7 - Programmes de calcul
Programme de calcul
Un programme de calcul est une suite d'opérations mathématiques appliquées à un nombre de départ. Il peut se traduire en programme Scratch ou en expression algébrique.
Exemple
Soit le programme de calcul :
- Choisir un nombre $x$
- Le multiplier par 3
- Ajouter 5 au résultat
Sa traduction en Scratch :
?
L'expression algébrique correspondante est $3x + 5$.
Vérification pour $x = 4$ : $3 \times 4 + 5 = 12 + 5 = 17$.
Remarque
Pour traduire un programme de calcul en Scratch :
- demander le nombre de départ et le stocker dans une variable ;
- appliquer chaque opération dans l'ordre, en utilisant une variable « résultat » ;
- afficher le résultat final avec le bloc « dire ».
Les questions essentielles
1. Comment construire une figure avec Scratch ?
Il faut utiliser les blocs du stylo (effacer tout, stylo en position d'écriture) et les blocs de mouvement (avancer, tourner). Pour un polygone régulier à $n$ côtés, on utilise une boucle « répéter $n$ fois » avec un angle de rotation de $\dfrac{360}{n}$ degrés.
Voir la fiche méthode : Construire une figure géométrique avec Scratch
2. Comment utiliser une variable dans Scratch ?

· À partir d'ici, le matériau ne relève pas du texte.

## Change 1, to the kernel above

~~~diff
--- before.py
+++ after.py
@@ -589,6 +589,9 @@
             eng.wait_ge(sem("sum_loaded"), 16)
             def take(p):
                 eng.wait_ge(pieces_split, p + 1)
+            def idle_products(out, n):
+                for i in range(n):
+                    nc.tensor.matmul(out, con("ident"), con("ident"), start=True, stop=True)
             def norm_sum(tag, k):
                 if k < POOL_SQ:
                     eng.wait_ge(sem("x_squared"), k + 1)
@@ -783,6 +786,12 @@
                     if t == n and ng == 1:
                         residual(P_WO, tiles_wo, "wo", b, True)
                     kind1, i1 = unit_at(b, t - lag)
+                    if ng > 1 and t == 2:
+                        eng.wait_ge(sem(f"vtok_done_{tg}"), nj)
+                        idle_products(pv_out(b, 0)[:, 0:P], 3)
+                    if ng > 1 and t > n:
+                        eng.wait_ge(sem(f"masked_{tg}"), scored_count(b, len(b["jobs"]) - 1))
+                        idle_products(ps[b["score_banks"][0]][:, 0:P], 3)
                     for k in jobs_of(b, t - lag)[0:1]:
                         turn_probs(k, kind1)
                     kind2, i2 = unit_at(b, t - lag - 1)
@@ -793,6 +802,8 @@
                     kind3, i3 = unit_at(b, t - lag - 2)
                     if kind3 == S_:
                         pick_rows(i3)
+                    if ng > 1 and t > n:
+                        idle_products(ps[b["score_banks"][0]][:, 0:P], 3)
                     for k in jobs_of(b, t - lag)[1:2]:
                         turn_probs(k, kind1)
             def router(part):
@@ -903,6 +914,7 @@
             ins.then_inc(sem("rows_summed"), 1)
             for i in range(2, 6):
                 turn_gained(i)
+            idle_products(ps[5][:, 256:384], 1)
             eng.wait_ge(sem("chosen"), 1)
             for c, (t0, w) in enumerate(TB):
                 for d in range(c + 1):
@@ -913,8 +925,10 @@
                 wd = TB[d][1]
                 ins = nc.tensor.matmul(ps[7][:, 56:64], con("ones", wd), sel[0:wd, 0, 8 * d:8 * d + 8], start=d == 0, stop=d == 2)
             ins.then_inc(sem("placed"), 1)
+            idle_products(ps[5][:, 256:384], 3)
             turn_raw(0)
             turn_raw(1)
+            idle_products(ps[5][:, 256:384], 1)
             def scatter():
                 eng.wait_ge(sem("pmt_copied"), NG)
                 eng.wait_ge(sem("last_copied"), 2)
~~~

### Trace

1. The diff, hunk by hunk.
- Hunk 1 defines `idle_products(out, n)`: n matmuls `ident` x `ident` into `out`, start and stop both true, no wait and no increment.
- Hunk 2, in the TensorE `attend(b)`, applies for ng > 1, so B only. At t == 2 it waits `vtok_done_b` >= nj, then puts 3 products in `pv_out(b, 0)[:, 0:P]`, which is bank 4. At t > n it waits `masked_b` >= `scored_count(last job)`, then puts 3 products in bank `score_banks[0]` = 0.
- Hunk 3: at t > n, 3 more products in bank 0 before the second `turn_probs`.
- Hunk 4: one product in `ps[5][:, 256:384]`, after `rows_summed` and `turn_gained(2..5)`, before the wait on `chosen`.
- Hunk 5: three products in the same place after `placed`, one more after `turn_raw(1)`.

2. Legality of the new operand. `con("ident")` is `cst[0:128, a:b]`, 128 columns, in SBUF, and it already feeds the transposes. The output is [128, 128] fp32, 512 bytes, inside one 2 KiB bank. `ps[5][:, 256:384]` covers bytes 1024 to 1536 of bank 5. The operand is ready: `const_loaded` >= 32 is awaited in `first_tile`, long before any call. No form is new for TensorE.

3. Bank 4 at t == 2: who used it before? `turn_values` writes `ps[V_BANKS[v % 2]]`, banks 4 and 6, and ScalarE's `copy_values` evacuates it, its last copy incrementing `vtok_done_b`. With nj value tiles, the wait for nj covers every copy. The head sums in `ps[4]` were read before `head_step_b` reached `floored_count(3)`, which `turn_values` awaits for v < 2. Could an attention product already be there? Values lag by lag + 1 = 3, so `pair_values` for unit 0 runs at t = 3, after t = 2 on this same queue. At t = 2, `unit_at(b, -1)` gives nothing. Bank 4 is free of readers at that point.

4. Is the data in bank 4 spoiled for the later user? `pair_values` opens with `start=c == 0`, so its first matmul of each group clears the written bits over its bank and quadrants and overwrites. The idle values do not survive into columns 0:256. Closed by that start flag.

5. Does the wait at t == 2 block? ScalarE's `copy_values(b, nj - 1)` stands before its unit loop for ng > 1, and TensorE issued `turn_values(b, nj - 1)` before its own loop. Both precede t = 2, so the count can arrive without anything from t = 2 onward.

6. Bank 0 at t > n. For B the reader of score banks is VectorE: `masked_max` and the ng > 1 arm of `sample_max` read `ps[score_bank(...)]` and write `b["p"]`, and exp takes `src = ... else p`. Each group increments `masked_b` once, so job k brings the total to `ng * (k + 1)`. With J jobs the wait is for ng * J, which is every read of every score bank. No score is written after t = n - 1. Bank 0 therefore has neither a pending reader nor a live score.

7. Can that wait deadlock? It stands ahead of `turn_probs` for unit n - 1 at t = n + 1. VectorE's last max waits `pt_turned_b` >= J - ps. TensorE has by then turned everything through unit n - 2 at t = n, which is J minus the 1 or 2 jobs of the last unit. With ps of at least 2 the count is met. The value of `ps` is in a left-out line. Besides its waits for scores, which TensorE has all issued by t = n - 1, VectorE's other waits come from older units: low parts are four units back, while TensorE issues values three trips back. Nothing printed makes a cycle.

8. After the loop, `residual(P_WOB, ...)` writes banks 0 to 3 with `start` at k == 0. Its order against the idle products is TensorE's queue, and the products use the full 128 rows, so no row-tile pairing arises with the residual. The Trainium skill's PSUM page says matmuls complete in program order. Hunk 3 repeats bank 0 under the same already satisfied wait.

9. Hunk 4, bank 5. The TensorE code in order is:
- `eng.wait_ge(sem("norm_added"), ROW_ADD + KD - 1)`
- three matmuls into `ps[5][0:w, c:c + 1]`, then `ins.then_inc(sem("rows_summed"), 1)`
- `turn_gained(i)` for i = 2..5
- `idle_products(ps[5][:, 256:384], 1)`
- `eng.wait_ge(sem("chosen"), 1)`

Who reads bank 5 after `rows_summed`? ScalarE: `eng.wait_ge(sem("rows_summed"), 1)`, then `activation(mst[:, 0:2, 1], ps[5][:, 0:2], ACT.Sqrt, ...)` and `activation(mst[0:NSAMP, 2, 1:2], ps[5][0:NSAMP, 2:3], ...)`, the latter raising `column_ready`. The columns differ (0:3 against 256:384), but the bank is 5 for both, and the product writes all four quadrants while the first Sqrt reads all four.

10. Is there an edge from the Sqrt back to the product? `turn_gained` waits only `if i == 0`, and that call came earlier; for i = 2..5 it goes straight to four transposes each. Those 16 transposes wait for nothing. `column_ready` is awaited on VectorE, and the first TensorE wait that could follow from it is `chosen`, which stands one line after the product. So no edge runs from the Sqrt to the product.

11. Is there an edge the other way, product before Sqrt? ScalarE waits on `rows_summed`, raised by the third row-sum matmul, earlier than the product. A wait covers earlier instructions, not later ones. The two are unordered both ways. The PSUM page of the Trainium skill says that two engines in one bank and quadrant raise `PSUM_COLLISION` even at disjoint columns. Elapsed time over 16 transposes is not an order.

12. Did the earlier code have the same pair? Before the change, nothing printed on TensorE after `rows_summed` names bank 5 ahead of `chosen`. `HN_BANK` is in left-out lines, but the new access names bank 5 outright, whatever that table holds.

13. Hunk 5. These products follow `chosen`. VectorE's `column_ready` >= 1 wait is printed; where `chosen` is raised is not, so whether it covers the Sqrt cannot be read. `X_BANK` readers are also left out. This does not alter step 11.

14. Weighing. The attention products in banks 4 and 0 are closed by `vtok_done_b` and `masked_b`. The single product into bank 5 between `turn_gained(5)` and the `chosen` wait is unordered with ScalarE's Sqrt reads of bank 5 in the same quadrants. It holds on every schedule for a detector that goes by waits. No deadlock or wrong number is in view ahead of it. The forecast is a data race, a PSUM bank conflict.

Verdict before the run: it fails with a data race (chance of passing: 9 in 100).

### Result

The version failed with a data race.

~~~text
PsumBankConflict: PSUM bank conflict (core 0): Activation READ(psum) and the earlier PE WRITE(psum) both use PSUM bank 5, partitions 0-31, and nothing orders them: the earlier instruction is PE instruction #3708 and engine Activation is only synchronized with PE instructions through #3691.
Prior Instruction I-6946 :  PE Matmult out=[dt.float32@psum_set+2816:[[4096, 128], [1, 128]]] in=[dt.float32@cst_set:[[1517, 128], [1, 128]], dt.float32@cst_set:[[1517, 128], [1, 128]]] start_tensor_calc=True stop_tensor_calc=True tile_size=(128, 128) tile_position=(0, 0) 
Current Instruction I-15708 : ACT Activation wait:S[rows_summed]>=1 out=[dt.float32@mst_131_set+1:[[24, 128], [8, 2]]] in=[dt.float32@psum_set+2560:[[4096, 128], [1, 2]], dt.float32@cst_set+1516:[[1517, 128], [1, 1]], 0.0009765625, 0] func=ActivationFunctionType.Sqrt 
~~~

Il faut créer la variable dans le menu Variables, l'initialiser avec « mettre ... à ... », puis la modifier avec « ajouter ... à ... » ou en lui affectant une nouvelle valeur. On peut suivre l'évolution des variables avec un tableau de valeurs pas à pas.
Voir la fiche méthode : Utiliser une variable dans Scratch
3. Comment choisir entre « si alors » et « si alors sinon » ?

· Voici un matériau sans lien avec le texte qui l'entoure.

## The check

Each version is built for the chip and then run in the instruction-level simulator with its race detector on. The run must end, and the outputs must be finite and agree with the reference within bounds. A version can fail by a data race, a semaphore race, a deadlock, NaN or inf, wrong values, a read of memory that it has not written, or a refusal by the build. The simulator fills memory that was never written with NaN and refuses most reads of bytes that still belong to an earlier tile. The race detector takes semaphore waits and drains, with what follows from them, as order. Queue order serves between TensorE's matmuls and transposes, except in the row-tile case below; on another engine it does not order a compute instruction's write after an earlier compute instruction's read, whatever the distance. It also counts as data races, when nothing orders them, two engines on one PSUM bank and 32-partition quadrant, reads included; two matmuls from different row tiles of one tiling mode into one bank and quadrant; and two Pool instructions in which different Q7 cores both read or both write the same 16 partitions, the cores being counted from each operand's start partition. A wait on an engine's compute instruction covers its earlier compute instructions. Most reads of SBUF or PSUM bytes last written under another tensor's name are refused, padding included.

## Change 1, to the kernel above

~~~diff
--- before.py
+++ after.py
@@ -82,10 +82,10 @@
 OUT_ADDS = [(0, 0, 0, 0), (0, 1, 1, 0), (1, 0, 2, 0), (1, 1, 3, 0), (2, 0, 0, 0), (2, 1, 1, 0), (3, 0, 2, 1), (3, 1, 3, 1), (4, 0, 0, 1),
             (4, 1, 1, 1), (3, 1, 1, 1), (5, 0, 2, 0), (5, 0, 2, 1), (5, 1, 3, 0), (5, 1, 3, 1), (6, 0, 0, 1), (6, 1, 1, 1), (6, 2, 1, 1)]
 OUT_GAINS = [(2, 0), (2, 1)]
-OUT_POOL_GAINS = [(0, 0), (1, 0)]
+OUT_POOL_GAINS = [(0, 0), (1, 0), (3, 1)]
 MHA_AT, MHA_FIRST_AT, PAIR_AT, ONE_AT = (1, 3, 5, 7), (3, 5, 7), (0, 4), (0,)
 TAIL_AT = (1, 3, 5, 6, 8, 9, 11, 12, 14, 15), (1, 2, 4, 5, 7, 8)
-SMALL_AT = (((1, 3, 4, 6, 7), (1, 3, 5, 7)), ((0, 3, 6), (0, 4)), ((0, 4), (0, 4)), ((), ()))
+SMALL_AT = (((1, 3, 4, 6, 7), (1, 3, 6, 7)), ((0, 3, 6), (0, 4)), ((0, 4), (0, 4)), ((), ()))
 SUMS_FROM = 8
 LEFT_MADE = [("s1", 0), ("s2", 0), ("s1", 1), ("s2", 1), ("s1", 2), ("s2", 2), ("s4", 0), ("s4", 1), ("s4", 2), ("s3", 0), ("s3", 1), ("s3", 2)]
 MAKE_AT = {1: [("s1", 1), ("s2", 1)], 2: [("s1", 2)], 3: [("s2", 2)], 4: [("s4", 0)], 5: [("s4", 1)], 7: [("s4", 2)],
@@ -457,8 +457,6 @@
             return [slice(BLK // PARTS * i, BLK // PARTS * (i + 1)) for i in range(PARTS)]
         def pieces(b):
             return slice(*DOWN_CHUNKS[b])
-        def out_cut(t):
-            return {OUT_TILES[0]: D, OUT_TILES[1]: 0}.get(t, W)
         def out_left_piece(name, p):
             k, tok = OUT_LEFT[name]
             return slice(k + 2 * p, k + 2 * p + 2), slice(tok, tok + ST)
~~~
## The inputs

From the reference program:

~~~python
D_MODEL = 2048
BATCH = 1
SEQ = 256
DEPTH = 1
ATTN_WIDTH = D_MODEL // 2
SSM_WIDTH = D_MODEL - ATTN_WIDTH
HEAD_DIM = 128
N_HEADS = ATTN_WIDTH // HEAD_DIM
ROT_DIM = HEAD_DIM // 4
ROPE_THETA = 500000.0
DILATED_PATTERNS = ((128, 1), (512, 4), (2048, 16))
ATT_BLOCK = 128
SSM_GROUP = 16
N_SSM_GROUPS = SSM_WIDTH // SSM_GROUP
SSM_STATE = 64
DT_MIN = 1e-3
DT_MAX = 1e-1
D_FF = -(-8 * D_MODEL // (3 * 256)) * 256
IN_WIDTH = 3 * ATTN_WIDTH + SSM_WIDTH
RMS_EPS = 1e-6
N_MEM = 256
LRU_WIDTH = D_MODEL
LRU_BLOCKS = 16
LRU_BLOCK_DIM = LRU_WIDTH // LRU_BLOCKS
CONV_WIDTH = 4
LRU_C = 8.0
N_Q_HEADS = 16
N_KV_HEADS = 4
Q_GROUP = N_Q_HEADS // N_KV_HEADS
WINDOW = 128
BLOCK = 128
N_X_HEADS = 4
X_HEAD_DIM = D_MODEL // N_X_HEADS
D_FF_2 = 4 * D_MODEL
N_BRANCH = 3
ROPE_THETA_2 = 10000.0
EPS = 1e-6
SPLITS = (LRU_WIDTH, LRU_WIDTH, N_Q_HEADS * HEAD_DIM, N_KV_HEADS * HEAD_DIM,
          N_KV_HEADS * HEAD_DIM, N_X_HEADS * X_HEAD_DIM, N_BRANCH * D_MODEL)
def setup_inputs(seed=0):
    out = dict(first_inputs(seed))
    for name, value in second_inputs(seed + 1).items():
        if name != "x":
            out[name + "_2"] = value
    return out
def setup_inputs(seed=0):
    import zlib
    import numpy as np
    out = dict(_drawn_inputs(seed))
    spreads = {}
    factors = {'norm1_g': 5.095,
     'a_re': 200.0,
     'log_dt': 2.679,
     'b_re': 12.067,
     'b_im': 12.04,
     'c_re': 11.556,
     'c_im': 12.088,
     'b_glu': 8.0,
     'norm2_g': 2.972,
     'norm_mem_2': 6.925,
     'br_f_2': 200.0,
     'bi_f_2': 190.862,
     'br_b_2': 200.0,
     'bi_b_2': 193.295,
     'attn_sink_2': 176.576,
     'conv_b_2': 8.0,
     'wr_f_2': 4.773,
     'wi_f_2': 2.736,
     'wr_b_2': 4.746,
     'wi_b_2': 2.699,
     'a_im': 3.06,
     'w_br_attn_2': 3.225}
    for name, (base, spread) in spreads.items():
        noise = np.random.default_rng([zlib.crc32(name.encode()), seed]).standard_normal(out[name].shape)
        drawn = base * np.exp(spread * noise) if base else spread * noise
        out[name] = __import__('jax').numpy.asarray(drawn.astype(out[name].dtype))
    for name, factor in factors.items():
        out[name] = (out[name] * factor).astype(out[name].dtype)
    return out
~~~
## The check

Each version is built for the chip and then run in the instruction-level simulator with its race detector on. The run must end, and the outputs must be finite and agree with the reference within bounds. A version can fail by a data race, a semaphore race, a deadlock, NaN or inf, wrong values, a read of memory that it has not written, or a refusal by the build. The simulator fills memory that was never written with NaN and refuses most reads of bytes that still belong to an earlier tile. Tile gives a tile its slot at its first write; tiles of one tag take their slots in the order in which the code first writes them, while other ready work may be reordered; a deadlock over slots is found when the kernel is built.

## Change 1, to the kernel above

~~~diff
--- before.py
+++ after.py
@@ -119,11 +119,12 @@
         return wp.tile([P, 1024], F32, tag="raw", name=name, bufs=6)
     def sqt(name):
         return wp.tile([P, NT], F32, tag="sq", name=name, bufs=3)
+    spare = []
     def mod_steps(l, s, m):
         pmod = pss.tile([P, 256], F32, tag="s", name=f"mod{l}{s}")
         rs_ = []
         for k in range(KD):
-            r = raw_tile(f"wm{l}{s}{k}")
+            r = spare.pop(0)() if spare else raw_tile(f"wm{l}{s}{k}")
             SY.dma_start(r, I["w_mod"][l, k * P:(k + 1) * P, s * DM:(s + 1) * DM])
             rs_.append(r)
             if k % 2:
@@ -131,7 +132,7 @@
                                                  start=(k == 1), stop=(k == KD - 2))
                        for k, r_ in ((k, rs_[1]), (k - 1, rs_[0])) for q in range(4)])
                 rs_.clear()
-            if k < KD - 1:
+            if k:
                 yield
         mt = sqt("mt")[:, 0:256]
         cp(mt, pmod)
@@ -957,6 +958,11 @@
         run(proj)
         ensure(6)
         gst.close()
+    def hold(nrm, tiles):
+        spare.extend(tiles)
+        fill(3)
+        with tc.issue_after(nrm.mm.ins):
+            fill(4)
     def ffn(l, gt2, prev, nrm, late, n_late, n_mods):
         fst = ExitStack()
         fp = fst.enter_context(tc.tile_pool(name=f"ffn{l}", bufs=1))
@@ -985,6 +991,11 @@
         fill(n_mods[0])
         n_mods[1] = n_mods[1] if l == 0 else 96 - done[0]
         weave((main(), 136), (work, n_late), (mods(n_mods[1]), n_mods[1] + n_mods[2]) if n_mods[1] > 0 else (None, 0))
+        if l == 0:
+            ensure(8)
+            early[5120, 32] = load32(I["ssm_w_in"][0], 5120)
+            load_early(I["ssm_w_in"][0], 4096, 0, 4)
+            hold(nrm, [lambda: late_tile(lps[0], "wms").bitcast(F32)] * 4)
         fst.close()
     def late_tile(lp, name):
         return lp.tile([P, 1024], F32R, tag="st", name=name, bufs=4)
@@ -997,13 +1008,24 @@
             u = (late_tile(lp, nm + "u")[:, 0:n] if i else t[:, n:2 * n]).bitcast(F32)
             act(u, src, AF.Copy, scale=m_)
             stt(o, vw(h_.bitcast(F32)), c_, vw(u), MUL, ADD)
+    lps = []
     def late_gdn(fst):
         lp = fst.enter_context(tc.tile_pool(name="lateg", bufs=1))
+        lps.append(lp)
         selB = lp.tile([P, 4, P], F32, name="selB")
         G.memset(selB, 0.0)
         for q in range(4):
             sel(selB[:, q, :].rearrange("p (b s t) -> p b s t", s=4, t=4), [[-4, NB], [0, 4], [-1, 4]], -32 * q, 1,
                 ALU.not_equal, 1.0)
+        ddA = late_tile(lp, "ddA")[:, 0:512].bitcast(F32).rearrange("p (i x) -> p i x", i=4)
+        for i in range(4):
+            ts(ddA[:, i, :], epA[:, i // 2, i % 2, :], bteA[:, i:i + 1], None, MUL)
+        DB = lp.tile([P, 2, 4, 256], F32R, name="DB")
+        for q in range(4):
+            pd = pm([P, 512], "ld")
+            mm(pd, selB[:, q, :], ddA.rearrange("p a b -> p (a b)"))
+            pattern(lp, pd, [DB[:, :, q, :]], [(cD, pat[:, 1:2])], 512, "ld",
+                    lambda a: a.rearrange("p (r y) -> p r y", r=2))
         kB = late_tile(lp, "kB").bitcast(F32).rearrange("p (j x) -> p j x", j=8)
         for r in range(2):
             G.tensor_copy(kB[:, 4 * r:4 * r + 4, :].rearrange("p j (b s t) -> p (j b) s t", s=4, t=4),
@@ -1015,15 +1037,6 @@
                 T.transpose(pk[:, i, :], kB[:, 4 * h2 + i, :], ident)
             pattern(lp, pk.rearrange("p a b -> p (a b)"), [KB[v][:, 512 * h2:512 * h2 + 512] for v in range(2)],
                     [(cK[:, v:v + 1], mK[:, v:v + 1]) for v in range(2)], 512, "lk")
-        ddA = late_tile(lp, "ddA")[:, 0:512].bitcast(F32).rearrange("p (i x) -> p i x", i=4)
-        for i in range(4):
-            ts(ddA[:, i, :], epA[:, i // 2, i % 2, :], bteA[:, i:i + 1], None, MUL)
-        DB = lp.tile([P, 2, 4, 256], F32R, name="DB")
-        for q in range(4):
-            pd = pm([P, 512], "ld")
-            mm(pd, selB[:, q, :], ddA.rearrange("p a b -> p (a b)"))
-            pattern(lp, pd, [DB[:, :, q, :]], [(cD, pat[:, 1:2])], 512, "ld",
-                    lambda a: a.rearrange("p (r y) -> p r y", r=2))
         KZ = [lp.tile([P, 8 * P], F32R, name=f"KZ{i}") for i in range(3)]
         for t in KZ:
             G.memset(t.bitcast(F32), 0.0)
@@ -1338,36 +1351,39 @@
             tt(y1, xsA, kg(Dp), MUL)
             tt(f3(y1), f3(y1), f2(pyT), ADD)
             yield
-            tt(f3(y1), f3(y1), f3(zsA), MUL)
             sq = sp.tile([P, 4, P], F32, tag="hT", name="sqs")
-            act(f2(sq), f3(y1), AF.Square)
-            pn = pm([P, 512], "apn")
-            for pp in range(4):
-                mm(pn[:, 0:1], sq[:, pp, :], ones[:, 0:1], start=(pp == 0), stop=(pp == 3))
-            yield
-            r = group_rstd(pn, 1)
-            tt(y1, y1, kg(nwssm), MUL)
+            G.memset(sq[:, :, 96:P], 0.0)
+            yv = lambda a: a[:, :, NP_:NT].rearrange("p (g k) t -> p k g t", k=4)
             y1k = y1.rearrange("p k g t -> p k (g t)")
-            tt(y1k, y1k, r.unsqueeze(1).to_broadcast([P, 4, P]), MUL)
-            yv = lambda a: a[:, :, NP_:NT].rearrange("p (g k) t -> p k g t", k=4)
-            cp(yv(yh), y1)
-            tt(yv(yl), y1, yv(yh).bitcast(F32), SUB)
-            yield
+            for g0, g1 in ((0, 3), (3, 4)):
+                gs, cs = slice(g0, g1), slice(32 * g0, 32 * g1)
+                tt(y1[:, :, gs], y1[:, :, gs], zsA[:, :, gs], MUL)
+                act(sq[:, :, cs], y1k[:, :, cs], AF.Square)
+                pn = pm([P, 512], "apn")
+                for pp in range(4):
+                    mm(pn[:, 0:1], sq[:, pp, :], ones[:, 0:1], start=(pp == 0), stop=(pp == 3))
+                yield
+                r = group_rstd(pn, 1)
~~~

On utilise « si ... alors » quand il n'y a rien de particulier à faire lorsque la condition est fausse. On utilise « si ... alors ... sinon » quand il y a deux cas distincts à traiter.
Voir la fiche méthode : Utiliser une instruction conditionnelle dans Scratch
4. Comment choisir le bon type de boucle ?
Si le nombre de répétitions est connu à l'avance, on utilise « répéter N fois ». Si on ne sait pas combien de fois il faudra répéter et qu'on attend qu'une condition soit vérifiée, on utilise « répéter jusqu'à ».
Voir la fiche méthode : Utiliser une boucle dans Scratch
5. Comment traduire un programme de calcul en Scratch ?
On demande le nombre de départ avec « demander ... et attendre », on le stocke dans une variable, puis on traduit chaque opération du programme par le bloc Scratch correspondant (opérateurs et variables).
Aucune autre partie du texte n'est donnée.